Задумавшись, я потащила его домой. Ведь действительно, я совсем перестала улыбаться. Мы никого не приглашали к себе и сами не ходили в гости. Вместе не гуляли. А когда гуляли, то уходили подальше от людей. Я практически не запоминала окружающих людей. Быстрее, быстрее домой, в свой окопчик.
Странно, но ни меня, ни сына никогда не обижали посторонние. А вот в кругу самых близких людей — родителей и сестёр — я совсем не могла расслабиться. И на этом фоне — ненавязчивая помощь родителей мужа. Пусть мне не всегда нравилась «модель воспитания» моей свекрови, сейчас я ей очень благодарна: за то, что не лезла с нравоучениями, с жалостью, советами, не пилила, что молча оставалась с детьми, просто была рядом с нами. «Мы спина к спине у мачты», а она рядышком — сабли чистила, патроны подавала.
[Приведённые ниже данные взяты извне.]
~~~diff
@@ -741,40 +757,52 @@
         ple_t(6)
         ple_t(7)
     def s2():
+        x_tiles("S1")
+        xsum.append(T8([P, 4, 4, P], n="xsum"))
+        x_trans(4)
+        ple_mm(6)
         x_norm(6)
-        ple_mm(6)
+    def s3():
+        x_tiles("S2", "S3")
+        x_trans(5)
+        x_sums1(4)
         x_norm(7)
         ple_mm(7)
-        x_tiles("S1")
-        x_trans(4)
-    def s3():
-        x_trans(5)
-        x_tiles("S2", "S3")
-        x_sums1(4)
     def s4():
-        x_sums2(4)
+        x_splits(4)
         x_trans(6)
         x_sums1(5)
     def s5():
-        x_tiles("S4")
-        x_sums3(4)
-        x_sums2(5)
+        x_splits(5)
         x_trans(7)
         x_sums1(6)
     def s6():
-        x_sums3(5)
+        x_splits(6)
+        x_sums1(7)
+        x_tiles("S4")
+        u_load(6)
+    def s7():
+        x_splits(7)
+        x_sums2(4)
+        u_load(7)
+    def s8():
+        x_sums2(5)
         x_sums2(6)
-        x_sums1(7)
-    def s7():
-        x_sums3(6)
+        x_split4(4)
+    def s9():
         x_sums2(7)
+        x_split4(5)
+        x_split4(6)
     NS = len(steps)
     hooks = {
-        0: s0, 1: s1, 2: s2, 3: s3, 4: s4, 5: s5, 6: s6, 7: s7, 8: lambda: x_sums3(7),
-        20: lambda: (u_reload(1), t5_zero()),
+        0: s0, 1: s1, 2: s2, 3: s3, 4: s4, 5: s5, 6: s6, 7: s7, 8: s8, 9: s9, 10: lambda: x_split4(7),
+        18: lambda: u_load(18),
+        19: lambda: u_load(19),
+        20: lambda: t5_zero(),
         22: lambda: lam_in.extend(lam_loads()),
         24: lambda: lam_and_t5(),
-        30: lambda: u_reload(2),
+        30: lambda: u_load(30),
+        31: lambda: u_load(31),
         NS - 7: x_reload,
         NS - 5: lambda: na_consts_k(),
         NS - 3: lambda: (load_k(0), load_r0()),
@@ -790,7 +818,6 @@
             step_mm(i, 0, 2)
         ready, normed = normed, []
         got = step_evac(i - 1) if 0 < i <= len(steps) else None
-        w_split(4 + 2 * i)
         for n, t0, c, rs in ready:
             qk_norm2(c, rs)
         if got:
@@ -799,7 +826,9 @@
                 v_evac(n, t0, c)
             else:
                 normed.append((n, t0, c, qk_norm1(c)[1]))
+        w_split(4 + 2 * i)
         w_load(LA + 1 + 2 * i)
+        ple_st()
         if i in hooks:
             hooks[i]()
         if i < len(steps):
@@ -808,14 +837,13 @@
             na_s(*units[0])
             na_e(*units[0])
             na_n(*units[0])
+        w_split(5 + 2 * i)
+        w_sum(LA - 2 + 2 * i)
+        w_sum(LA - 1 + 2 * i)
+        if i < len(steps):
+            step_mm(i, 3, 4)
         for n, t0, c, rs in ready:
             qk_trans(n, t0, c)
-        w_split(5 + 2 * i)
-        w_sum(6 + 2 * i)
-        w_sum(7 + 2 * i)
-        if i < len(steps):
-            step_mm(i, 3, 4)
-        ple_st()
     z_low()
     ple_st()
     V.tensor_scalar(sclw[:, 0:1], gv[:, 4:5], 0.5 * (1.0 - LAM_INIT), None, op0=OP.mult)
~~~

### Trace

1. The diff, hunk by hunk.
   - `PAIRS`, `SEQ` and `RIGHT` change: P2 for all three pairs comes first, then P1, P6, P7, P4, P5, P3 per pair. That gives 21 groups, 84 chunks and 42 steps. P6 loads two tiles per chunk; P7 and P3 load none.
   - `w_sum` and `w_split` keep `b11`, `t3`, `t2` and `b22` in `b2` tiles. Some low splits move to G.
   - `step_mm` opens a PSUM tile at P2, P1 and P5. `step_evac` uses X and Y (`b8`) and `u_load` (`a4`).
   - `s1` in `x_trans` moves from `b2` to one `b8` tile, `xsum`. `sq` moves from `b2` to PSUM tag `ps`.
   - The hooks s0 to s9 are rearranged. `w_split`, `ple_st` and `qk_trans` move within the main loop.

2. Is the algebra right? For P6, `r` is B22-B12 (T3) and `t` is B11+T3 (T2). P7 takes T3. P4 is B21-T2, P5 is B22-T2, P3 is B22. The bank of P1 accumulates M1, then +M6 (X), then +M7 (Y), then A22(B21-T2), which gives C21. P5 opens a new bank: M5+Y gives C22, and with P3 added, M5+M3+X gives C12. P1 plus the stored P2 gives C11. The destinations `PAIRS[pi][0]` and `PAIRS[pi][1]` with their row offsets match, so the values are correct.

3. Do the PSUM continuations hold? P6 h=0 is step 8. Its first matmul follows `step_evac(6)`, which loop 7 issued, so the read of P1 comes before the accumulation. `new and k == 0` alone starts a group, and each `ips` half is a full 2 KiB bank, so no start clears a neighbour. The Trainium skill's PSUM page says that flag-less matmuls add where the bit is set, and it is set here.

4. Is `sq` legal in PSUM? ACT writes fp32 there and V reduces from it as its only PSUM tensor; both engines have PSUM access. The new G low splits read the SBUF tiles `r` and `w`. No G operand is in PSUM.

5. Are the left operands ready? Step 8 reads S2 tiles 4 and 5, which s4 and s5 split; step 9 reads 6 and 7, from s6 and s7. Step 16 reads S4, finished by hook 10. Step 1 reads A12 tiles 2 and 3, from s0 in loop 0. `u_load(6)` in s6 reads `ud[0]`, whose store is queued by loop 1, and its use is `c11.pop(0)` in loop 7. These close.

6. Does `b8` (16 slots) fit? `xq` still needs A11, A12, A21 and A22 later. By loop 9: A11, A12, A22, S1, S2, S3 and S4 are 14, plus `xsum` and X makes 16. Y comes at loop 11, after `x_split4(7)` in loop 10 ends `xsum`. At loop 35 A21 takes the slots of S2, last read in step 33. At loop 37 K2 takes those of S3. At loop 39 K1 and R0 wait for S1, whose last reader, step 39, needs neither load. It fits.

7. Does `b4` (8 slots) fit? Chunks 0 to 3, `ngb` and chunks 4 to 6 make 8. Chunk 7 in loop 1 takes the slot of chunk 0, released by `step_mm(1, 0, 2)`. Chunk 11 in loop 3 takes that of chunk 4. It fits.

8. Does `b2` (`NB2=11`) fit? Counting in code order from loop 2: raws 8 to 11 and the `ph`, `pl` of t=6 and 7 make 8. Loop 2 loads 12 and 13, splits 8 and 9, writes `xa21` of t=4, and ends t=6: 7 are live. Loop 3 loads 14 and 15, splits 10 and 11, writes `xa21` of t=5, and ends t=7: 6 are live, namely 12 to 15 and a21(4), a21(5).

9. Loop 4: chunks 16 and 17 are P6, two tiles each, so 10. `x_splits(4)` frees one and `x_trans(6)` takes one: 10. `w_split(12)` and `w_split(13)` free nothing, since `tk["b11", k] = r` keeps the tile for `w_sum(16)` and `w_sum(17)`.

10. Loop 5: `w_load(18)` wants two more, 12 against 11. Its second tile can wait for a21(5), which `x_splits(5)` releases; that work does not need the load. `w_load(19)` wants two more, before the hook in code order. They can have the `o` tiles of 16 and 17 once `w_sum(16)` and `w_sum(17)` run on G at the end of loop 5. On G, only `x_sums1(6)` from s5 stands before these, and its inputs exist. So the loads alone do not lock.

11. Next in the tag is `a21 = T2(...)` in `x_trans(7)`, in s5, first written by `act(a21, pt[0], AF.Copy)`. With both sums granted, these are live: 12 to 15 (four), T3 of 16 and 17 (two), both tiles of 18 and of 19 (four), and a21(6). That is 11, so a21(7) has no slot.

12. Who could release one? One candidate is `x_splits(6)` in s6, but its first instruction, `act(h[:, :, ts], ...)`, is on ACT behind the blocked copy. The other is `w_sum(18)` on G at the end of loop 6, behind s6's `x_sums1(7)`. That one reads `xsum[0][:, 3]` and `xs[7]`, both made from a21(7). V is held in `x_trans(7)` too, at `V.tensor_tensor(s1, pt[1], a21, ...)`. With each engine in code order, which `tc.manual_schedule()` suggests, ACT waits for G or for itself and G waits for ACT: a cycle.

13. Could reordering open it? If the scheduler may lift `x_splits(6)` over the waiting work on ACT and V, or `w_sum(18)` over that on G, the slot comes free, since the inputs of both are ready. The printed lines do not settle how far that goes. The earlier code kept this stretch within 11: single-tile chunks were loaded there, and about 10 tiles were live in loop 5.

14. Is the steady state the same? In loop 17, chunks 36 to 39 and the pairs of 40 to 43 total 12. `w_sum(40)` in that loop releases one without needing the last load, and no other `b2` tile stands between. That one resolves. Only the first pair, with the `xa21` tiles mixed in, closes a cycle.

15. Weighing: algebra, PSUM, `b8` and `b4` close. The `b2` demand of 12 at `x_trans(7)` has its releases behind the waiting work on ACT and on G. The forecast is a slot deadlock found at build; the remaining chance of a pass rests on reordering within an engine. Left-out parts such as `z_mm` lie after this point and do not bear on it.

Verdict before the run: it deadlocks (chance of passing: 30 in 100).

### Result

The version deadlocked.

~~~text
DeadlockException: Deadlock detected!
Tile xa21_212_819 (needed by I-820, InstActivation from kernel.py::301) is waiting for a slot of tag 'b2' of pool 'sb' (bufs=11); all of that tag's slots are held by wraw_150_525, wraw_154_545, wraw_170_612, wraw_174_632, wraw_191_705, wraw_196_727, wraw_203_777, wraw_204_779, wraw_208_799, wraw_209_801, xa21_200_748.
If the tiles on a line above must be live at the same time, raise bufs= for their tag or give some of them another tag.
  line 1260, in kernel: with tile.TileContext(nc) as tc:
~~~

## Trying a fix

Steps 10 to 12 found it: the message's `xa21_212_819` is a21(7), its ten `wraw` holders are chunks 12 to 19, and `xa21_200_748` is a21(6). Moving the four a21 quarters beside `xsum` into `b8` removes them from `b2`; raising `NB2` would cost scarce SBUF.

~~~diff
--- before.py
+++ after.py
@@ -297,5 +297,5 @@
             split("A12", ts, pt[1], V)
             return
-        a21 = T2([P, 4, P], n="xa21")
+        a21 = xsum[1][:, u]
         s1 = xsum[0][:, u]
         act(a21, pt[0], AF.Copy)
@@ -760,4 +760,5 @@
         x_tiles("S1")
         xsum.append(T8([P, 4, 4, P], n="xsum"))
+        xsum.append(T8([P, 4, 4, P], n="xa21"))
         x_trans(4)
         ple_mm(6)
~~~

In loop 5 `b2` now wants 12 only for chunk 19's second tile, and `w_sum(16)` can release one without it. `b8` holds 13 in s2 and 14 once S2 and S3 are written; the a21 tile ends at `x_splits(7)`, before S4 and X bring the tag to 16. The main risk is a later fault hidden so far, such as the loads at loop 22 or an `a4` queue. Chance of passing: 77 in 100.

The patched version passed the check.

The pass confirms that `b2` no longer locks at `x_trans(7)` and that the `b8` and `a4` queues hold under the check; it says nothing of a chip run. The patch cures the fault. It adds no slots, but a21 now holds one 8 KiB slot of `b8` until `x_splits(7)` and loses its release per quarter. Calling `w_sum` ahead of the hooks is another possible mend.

Рисунок сына заставил меня задуматься и остановиться. В такой семье ребёнка не вытащишь из скорлупы. Неужели я окружила себя броней и защищаюсь? От кого? С кем я воюю?
Это время запомнилось внутренним вызовом всему миру: пусть у нас больной ребёнок, но мы — обычная семья. Стали чаще покупать что-то, потому что это было у всех. Деление на «мы» и «они» оставалось. Осталось и сейчас. Но сейчас в категорию «они» входят чиновники, а тогда — весь мир.
В Центре лечебной педагогики учили не столько сына, сколько меня. Учили просто любить его, учили тому же, чему «учил» меня он сам. Но педагоги были более компетентны, они заставили меня остановиться: «Я запрещаю Вам делать с ним домашнее задание. Не надо ничем с ним заниматься. Отдохните». А потом мне показывали его рисунки, рассказывали, что он, оказывается, это умеет, и ещё это, и то. Росла уверенность в его способностях. Росла надежда. Росло доверие к сыну.
Мы пошли в школу. Жизнь стала входить в обычное русло. Правда, школьная учительница сразу не понравилась: она глядела на сына с жалостью, замешанной на презрении. Может, это мне только казалось? Но это высокомерие, это нежелание с ним заниматься… «Ваш ребёнок быстро устаёт. Три урока по 40 минут с ним — очень много. Будем заниматься два урока по 30 минут» (а в Центре он занимался по три часа и не хотел уходить оттуда!). Других педагогов не было. Приходилось терпеть. Но недовольство нарастало. «У вас очень тяжёлый ребёнок». — «Вы не видели действительно тяжёлых детей!»
Слава Богу, подвернулся случай, и сейчас у сына другая школа и другая учительница.
Иногда думалось: может, зря бегаю, может, само отрастёт, зарастёт и исправится. Но, словно заведённая юла, я уже не могла остановиться.
Все постепенно успокаивалось. Появилось время. И осознание того, что мой сын — это не вся моя жизнь. Я знакомилась с другими такими же семьями. И случайно познакомилась с Мишкой. На год старше Жени, он во всех своих проявлениях ужасно походил на моего сына в шестилетнем–семилетнем возрасте, до начала занятий. Но с тех пор прошло четыре года, и Женя уже изменился. А Мишка был на том, давнем уровне. «Хорошо, что езжу. Все правильно!» — подумалось мне.